---------- RECORDS TO USE ----------
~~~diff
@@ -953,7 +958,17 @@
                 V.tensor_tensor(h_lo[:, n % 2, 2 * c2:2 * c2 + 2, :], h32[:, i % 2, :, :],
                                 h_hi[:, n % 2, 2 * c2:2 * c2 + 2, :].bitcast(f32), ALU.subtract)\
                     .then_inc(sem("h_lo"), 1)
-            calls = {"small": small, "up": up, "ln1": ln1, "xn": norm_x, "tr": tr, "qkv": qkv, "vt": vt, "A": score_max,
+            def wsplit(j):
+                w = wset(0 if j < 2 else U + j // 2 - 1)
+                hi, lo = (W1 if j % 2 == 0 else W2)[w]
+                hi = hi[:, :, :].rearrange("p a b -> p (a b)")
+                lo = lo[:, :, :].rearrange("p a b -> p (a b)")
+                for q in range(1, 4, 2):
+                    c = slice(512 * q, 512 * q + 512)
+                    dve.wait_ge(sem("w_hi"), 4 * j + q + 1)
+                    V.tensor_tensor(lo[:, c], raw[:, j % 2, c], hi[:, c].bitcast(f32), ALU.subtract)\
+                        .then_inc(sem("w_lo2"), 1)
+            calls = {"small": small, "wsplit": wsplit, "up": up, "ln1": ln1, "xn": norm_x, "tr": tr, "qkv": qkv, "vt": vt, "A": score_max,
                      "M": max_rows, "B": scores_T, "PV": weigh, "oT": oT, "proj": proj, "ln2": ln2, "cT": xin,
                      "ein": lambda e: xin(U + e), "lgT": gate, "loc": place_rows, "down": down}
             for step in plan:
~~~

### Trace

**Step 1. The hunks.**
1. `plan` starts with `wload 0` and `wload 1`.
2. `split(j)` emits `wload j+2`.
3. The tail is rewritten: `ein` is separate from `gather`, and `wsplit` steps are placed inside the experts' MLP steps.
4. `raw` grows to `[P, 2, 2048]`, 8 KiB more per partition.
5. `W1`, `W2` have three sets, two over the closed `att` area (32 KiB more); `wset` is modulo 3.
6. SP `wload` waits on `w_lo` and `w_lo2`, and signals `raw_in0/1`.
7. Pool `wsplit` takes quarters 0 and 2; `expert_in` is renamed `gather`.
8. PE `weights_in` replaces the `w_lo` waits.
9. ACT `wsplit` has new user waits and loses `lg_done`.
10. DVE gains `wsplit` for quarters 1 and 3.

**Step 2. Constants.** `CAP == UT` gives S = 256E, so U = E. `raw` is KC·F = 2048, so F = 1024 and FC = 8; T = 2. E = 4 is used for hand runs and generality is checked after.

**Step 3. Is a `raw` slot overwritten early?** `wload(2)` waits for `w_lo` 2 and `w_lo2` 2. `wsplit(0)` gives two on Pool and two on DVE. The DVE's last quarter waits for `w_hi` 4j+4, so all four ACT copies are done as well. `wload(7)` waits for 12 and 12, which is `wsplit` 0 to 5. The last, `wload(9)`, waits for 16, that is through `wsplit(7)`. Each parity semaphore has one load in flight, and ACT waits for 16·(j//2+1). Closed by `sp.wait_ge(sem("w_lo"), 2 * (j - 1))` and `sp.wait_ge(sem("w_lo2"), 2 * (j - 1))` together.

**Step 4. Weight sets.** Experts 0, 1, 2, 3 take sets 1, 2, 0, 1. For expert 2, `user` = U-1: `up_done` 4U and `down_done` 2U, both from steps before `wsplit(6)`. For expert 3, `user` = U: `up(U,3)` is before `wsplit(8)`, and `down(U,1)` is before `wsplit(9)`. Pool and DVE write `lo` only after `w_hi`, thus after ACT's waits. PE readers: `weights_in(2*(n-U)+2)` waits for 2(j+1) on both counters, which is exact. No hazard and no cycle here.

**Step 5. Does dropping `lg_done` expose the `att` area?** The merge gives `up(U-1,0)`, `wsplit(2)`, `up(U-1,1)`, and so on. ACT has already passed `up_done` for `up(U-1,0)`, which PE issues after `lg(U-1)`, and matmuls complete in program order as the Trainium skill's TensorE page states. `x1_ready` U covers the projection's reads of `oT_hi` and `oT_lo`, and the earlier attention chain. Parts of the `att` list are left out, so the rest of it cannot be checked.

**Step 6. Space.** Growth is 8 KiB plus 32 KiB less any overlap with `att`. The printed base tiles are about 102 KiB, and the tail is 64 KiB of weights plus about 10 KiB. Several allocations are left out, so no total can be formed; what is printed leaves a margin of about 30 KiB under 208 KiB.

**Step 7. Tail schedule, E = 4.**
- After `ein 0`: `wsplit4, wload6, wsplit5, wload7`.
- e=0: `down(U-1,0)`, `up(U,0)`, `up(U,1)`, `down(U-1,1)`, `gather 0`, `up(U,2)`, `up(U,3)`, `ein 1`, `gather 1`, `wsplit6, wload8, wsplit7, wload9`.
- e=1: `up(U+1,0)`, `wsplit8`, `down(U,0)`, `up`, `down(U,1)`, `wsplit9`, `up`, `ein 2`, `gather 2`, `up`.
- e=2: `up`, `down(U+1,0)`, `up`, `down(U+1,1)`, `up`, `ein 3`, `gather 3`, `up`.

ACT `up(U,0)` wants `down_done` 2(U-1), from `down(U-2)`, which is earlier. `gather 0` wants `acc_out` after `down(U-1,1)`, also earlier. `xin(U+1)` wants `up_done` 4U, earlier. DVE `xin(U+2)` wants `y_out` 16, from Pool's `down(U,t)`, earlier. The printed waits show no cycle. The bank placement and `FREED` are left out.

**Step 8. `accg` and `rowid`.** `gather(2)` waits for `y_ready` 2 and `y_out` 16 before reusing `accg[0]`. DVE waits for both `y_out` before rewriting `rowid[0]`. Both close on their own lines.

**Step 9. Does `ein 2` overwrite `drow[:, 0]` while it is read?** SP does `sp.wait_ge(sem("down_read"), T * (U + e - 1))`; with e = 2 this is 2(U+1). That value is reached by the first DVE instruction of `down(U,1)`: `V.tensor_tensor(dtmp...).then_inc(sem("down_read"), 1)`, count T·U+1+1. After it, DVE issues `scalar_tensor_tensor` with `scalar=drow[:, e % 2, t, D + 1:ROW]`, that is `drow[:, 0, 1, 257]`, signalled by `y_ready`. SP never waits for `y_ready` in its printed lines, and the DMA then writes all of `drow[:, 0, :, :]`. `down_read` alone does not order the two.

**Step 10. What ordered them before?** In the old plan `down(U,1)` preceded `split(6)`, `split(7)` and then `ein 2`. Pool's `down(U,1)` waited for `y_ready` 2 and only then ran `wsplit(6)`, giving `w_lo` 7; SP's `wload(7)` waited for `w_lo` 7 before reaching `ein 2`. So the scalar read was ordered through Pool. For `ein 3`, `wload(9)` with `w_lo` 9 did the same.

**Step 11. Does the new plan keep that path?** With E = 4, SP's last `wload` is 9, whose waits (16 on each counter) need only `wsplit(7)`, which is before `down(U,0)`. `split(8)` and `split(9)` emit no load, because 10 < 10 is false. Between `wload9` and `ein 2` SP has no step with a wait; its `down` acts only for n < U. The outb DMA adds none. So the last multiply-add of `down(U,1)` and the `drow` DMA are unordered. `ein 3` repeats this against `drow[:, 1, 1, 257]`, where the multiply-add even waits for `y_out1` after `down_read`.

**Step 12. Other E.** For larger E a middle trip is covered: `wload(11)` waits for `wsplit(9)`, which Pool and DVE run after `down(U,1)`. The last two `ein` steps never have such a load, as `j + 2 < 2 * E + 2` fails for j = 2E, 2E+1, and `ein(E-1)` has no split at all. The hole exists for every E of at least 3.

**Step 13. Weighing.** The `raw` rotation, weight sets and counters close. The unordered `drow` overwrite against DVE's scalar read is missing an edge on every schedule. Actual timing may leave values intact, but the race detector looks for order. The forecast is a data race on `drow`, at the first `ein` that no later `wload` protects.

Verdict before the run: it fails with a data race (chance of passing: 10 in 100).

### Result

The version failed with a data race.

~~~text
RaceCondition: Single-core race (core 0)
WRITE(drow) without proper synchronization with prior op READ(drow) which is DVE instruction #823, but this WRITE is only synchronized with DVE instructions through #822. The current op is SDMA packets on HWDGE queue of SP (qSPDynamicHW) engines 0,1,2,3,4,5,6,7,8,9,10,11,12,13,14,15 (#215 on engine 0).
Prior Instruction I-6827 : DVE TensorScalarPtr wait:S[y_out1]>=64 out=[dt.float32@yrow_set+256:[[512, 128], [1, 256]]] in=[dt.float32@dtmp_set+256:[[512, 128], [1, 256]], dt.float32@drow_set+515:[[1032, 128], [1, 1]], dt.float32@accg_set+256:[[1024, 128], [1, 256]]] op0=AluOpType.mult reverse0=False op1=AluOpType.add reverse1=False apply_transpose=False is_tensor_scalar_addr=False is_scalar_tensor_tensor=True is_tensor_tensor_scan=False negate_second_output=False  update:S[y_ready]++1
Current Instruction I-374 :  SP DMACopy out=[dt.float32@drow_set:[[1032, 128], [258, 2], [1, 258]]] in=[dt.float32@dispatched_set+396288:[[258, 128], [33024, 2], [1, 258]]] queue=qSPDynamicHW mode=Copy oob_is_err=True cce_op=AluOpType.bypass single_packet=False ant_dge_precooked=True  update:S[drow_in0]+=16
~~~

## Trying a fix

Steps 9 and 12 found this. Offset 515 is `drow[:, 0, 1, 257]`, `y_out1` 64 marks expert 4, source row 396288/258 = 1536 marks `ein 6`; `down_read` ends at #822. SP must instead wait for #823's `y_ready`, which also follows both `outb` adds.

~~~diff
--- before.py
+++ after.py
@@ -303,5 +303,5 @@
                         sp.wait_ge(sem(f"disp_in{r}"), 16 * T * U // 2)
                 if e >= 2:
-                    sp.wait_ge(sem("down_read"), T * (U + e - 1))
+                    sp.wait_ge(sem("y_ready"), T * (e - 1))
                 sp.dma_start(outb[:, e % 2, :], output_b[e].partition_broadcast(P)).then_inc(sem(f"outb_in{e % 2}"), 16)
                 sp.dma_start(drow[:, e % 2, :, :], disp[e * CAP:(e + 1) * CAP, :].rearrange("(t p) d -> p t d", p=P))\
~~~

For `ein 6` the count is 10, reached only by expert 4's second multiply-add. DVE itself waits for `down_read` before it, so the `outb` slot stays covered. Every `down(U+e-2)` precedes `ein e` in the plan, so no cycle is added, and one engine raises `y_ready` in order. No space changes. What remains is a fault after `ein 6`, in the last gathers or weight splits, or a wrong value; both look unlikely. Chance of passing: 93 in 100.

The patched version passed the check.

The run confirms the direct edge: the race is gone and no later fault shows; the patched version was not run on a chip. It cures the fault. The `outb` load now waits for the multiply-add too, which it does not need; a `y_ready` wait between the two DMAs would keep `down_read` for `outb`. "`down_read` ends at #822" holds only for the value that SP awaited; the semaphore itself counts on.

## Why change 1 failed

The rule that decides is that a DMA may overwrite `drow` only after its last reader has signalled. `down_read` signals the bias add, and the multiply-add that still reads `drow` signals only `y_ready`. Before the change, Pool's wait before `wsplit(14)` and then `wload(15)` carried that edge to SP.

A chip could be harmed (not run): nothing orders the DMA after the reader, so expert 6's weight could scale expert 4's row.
----------
▶ WORK REQUEST:
Copy all lines of the listing above that contain the string "earlier".

▶ SOLUTION TO THE PROBLEM:
**Step 5. Does dropping `lg_done` expose the `att` area?** The merge gives `up(U-1,0)`, `wsplit(2)`, `up(U-1,1)`, and so on. ACT has already passed `up_done` for `up(U-1,0)`, which PE issues after `lg(U-1)`, and matmuls complete in program order as the Trainium skill's TensorE page states. `x1_ready` U covers the projection's reads of `oT_hi` and `oT_lo`, and the earlier attention chain. Parts of the `att` list are left out, so the rest of it cannot be checked.
ACT `up(U,0)` wants `down_done` 2(U-1), from `down(U-2)`, which is earlier. `gather 0` wants `acc_out` after `down(U-1,1)`, also earlier. `xin(U+1)` wants `up_done` 4U, earlier. DVE `xin(U+2)` wants `y_out` 16, from Pool's `down(U,t)`, earlier. The printed waits show no cycle. The bank placement and `FREED` are left out.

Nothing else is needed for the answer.